たとえば、鉄道の駅名に残っているものを挙げますと、 京王線の「幡ヶ谷」。 後三年の役の後、この地を通りかかった八幡太郎、源義家。 先頭にはもちろん、白旗を掲げているわけですが、 ご存知の通り、白い布というのは非常に汚れっぽい。 しかも戦場を転々としていますから、土ぼこりや、 もしかしたら人間の血などもついていたかもしれません。 これじゃ黒旗だ、などと悪口を叩く侍もいたでしょう。 なんとかせにゃいかんなあ、と思っていた義家公、 このあたりを通ったところ、こんこんと清水の湧き出る 小さな池を見つけました。 おお、ちょうどよい、その池で旗を洗おう。 そして、旗を近くの松にかけて乾かす間、 家来たちと宴会を行ったと言われておりまして、 そこから名づけられたのが「幡ヶ谷」の地名。

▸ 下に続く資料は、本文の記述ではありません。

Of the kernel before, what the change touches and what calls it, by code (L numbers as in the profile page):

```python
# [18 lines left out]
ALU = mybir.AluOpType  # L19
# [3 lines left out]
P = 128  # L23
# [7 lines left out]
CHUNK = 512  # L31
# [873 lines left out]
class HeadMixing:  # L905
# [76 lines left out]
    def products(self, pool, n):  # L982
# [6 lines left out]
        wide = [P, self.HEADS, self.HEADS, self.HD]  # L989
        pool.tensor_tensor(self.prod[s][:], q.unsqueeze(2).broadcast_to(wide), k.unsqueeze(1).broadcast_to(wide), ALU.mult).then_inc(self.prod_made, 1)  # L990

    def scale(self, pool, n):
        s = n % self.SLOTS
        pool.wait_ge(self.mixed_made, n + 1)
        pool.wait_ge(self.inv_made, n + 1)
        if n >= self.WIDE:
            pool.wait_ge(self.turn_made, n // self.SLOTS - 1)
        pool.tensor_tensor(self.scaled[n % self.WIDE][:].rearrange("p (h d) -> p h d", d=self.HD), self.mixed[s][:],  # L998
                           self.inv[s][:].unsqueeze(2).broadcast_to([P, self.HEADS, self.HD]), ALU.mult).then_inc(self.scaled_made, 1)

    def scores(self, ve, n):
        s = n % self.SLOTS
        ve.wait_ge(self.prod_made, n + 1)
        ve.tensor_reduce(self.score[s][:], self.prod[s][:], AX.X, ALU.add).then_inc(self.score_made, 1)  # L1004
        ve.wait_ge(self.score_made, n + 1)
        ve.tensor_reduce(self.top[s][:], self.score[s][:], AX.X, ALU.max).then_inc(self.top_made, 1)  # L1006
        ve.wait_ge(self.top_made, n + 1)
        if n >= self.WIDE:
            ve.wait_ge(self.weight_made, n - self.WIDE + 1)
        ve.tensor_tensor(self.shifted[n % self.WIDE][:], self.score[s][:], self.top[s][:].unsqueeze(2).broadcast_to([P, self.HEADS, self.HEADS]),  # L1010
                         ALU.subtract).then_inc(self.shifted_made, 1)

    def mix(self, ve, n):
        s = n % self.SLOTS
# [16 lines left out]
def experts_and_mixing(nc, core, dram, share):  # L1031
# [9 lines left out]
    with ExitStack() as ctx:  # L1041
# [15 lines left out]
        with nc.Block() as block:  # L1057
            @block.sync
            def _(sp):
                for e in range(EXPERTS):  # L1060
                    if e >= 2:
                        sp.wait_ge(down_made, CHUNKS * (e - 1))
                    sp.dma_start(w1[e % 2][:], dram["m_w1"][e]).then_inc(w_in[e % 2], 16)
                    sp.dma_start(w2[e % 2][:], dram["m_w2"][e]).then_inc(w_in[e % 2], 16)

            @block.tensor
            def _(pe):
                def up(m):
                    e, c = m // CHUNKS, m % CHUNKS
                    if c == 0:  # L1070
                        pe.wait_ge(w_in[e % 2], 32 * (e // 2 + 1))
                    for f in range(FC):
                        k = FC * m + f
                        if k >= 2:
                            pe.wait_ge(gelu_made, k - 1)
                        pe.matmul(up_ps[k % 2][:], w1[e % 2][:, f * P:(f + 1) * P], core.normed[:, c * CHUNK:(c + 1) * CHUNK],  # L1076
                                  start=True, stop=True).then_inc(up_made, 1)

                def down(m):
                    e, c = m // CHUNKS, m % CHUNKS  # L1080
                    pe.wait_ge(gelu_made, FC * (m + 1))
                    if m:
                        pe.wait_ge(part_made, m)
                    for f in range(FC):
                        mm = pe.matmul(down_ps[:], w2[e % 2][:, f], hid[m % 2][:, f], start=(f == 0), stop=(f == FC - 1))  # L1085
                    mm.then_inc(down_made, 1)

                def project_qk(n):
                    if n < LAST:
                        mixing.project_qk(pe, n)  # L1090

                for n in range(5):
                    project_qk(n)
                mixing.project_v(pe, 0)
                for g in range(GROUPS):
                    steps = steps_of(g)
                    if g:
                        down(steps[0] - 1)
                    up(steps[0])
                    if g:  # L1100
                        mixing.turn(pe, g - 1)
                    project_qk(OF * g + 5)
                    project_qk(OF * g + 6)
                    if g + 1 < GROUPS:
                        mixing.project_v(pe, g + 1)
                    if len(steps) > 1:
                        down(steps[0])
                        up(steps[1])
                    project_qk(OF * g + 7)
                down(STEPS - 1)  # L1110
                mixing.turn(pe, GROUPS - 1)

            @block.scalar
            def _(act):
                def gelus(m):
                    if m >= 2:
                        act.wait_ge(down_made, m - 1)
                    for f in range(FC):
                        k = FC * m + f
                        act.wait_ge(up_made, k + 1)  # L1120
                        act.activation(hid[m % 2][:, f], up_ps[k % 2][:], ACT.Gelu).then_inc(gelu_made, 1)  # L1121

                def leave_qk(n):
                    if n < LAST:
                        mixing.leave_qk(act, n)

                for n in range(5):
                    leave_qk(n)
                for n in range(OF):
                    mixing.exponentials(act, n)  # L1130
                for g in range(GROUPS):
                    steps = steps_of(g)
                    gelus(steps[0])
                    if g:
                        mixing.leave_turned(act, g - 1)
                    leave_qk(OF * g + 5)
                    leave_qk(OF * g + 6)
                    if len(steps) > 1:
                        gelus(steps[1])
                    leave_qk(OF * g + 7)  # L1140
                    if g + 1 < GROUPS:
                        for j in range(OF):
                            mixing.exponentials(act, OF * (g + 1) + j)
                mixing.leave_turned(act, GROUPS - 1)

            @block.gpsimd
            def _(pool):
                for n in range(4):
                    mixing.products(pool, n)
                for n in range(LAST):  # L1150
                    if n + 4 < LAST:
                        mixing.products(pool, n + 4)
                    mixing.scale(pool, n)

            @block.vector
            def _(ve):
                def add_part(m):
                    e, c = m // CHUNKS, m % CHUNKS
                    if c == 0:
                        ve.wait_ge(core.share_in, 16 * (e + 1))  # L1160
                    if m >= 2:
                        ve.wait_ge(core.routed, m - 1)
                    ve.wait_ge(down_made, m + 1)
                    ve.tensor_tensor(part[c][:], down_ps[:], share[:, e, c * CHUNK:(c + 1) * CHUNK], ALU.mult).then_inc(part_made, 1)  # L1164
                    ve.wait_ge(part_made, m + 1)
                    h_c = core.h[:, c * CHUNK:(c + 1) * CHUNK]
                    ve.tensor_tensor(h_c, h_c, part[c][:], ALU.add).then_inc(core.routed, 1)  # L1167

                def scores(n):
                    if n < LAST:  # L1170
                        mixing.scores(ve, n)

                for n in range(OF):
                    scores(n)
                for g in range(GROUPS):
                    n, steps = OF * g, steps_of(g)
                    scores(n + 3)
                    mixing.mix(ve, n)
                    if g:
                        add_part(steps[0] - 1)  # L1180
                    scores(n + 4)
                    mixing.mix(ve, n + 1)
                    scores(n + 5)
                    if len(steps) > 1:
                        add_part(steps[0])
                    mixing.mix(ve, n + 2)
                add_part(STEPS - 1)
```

また、近くには、実際に旗を洗ったと言われる池もあり、 神田川の水源の一つとなっておりましたが、 残念ながら昭和三十八年(1963年)、 オリンピック前の東京大改造の際に埋め立てられました。 さらに、渋谷駅近くの金王八幡には、 このとき洗われた旗が奉納された、と伝えられています。 さて、鉄道の駅で「旗」がつくといえば、 東急の大井町線と池上線が立体交差する「旗の台」駅、 こちらもやはり、源氏の白旗にちなんだ地名です。 八幡太郎義家の祖父にあたる、源頼信が、 反乱を起こした平忠常を討つため、関東にやってきた折、 この小高い丘に陣を張り、白旗を立てた。 そこから「旗の台」または「旗岡」と 呼ばれるようになった、と伝えられています。
また、大井町線荏原町(えばらまち)駅のすぐ近くには、 やはり源頼信が戦勝祈願のため建立したといわれる、 「旗が岡八幡神社」が残されています。 鎌倉の鶴岡八幡を始め、昨日ご紹介した 大宮八幡や井草八幡、その他関東各地に残る八幡神社。 その多くは、今から一千年近くの昔、 関東平野を我が物顔に駆け巡っていた、 源氏一族の夢の跡なのです。